The National Geographic has an interesting article on “cultural memory, which they define as “the constructed understanding of the past that is passed from one generation to the next through text, oral traditions, monuments, rites, and other symbols.”  But cultural memory is not simply an “understanding of the past”.  There are other extremely important elements to cultural memory.

Firstly,  it is a way to learn from the past.  The well-known saying “those who do not learn from the past are doomed to repeat it” has proven itself again and again.  According to the National Geographic article, traumatic memories are some of the most powerful ones.  The article brings the example of Russia’s role in World War Two in which 10 million Russians were killed.  This historical event is still a vital part of Russian remembrance.  The memory serves to prevent a tragedy like this from reoccurring.   It also provides them with feelings of strength, defiance, and survival.

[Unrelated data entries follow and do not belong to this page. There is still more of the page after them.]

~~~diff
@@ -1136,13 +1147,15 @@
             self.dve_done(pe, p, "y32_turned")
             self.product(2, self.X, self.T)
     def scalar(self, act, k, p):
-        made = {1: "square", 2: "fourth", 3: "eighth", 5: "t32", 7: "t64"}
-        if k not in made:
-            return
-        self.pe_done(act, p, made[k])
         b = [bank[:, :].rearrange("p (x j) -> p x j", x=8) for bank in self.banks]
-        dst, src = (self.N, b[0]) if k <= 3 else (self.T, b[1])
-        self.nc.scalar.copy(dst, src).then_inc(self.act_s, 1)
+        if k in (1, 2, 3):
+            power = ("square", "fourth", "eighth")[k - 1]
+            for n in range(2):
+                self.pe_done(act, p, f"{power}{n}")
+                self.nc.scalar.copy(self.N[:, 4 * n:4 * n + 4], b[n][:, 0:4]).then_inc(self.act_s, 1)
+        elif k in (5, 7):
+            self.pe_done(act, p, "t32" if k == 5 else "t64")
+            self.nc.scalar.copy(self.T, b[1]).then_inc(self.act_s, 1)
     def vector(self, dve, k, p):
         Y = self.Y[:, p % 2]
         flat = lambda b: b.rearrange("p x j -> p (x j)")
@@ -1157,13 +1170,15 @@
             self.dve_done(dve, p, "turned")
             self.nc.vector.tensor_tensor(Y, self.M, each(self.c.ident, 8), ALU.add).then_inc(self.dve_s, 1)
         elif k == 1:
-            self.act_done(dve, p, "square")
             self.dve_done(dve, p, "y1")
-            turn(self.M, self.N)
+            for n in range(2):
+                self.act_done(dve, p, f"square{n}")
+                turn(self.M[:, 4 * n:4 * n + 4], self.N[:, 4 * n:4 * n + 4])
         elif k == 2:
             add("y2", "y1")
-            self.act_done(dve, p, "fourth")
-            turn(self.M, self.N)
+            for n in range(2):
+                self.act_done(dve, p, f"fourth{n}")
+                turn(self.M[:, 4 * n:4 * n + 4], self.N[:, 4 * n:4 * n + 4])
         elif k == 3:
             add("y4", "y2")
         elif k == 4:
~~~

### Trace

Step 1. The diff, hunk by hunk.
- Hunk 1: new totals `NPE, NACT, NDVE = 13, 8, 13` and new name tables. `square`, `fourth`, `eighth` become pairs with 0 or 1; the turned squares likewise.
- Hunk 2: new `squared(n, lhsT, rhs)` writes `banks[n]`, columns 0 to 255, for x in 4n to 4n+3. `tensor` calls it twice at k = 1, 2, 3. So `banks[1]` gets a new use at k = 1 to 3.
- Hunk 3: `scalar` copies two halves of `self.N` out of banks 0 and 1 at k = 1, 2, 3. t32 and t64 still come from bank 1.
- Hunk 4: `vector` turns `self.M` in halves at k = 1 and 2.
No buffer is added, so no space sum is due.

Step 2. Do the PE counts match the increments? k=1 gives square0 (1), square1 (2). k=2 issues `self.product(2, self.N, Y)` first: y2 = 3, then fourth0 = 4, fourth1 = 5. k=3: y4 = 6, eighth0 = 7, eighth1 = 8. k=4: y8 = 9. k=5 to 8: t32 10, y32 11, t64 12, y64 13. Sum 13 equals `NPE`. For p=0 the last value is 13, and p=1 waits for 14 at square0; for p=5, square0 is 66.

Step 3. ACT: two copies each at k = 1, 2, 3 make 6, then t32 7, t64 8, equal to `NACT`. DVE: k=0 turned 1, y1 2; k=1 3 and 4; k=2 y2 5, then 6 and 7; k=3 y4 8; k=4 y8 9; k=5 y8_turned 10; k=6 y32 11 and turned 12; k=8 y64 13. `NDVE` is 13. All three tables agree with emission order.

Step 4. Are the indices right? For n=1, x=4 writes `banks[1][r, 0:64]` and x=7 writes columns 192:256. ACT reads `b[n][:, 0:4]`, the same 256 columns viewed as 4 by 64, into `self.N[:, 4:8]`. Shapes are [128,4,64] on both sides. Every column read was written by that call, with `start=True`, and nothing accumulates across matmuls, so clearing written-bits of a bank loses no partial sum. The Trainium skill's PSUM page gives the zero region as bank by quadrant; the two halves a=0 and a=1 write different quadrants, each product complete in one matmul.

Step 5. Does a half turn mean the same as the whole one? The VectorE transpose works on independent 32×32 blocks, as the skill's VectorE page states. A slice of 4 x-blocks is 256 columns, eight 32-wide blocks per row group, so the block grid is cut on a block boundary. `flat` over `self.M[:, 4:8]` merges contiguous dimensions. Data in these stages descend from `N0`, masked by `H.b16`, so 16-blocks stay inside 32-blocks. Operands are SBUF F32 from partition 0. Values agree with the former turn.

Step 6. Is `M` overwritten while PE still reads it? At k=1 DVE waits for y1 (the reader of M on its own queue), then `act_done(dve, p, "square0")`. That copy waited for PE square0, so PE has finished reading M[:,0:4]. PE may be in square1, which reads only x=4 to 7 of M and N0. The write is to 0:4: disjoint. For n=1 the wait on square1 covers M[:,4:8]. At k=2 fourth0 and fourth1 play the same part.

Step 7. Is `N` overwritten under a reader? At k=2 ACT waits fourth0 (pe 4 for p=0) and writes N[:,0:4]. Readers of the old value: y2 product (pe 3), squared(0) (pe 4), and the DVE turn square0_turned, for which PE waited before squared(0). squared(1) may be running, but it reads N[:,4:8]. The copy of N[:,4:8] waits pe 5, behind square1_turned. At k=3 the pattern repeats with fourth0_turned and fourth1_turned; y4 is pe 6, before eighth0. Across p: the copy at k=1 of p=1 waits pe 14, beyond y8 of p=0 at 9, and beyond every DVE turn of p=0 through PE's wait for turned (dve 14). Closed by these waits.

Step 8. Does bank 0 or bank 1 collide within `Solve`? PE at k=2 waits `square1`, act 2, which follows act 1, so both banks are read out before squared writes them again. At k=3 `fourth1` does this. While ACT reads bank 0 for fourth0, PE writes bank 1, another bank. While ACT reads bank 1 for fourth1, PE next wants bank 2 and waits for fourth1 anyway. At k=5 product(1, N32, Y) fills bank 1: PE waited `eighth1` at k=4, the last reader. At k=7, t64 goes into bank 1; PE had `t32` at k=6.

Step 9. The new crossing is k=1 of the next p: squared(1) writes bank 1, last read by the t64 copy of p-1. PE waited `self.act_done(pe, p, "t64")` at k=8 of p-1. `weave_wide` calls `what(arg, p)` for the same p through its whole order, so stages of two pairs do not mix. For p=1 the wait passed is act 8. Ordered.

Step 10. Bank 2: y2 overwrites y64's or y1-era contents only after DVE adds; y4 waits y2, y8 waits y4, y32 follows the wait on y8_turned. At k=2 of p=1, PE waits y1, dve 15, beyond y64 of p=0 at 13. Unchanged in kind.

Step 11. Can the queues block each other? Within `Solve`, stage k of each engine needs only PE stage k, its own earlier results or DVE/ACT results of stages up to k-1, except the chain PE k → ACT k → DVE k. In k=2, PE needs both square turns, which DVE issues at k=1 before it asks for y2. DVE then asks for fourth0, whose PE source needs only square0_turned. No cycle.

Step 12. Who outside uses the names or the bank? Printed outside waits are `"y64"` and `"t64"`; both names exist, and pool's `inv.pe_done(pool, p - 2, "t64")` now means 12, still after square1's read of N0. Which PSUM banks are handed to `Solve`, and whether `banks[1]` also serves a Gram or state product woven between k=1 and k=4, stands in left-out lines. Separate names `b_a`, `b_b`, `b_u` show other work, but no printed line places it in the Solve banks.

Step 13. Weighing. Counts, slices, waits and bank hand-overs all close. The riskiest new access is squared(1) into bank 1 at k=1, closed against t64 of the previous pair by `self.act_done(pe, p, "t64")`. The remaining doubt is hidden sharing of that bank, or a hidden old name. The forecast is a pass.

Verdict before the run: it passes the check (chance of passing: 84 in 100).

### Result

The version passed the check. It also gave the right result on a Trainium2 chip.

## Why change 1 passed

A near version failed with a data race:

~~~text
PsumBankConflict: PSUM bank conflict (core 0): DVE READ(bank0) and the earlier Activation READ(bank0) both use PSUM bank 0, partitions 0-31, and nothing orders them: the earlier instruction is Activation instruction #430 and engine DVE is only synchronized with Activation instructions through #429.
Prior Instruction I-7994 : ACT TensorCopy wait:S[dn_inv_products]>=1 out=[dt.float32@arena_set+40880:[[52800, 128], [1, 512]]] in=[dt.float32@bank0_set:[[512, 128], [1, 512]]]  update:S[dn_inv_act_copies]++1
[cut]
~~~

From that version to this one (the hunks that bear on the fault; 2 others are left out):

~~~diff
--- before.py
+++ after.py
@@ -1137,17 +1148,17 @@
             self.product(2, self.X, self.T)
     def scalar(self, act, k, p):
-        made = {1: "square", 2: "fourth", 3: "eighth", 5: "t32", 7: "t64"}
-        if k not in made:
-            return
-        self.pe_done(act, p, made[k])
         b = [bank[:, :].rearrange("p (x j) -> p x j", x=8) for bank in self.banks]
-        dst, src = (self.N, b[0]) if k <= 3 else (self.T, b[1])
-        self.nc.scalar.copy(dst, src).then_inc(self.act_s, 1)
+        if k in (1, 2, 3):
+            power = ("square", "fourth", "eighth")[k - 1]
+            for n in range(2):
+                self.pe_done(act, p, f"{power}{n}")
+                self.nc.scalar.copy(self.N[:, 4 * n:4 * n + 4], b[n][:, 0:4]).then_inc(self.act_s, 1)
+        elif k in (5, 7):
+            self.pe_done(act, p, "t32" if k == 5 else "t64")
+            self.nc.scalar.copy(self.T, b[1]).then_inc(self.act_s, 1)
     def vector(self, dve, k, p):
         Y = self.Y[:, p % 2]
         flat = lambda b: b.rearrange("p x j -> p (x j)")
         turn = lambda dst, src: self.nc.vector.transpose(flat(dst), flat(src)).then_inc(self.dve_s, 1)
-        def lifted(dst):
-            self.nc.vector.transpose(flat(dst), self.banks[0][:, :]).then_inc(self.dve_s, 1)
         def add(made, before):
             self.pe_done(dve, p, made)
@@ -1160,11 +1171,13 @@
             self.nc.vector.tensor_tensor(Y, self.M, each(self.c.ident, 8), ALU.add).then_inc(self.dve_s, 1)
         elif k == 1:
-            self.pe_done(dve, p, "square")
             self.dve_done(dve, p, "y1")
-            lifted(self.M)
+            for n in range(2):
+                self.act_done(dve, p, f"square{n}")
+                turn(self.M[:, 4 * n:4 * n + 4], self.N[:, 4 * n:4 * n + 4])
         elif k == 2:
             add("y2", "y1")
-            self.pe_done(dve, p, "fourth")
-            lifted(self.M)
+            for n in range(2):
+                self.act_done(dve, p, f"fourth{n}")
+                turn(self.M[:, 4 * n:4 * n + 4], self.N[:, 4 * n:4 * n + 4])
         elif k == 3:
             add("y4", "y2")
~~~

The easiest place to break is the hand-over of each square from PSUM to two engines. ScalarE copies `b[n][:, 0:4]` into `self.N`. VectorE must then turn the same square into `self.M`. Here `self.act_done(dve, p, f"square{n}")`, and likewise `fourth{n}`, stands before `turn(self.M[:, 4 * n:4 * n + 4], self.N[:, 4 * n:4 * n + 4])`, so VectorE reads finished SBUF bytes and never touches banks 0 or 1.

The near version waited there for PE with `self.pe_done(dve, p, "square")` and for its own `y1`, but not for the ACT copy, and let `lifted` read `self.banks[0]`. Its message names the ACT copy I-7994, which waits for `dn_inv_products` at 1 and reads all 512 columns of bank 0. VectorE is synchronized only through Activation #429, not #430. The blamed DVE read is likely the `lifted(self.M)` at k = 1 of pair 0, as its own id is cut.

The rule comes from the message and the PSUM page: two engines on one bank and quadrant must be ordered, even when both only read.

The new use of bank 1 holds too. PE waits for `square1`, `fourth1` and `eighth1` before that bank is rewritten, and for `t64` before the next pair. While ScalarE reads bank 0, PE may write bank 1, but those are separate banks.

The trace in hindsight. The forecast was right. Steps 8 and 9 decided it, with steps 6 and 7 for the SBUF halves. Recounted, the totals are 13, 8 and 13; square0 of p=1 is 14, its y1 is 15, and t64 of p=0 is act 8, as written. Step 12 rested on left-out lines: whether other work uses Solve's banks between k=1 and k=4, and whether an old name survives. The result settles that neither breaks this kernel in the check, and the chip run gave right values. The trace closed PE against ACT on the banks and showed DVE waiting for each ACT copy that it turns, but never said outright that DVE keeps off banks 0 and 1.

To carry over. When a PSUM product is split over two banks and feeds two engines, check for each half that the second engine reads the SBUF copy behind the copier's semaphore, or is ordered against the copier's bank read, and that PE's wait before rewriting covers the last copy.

Secondly,  cultural memory is an important part of cultural identity.   In his book Covenant and Conversation, Rabbi Jonathan Sacks discusses the importance of history for Jewish identity.  When Moses first encountered God at the burning bush, he asked the question, “Who am I?”.   Seemingly he was asking God, “Who am I to stand in front of Pharoah?,” but Rabbi Sacks explains that Moses was asking a much more fundamental question.  He grew up in Egypt and then in Midian, and now he is being told to become the leader of the Jewish people.  Moses actually wanted to know who he really was.

God’s response was telling.  He was a descendant of Abraham, Isaac, and Jacob.  Moses’ identity was related to his genealogy, not where he lived.  It was the history of his people that defined his essence.  God explained to Moses about the promise He made to his forefathers.  He explained that He told them He would bring the Jewish people out of slavery to freedom.  This is the story that the Jewish people would tell over and over again, through every generation because as Rabbi Sacks puts it, “we are what we remember”.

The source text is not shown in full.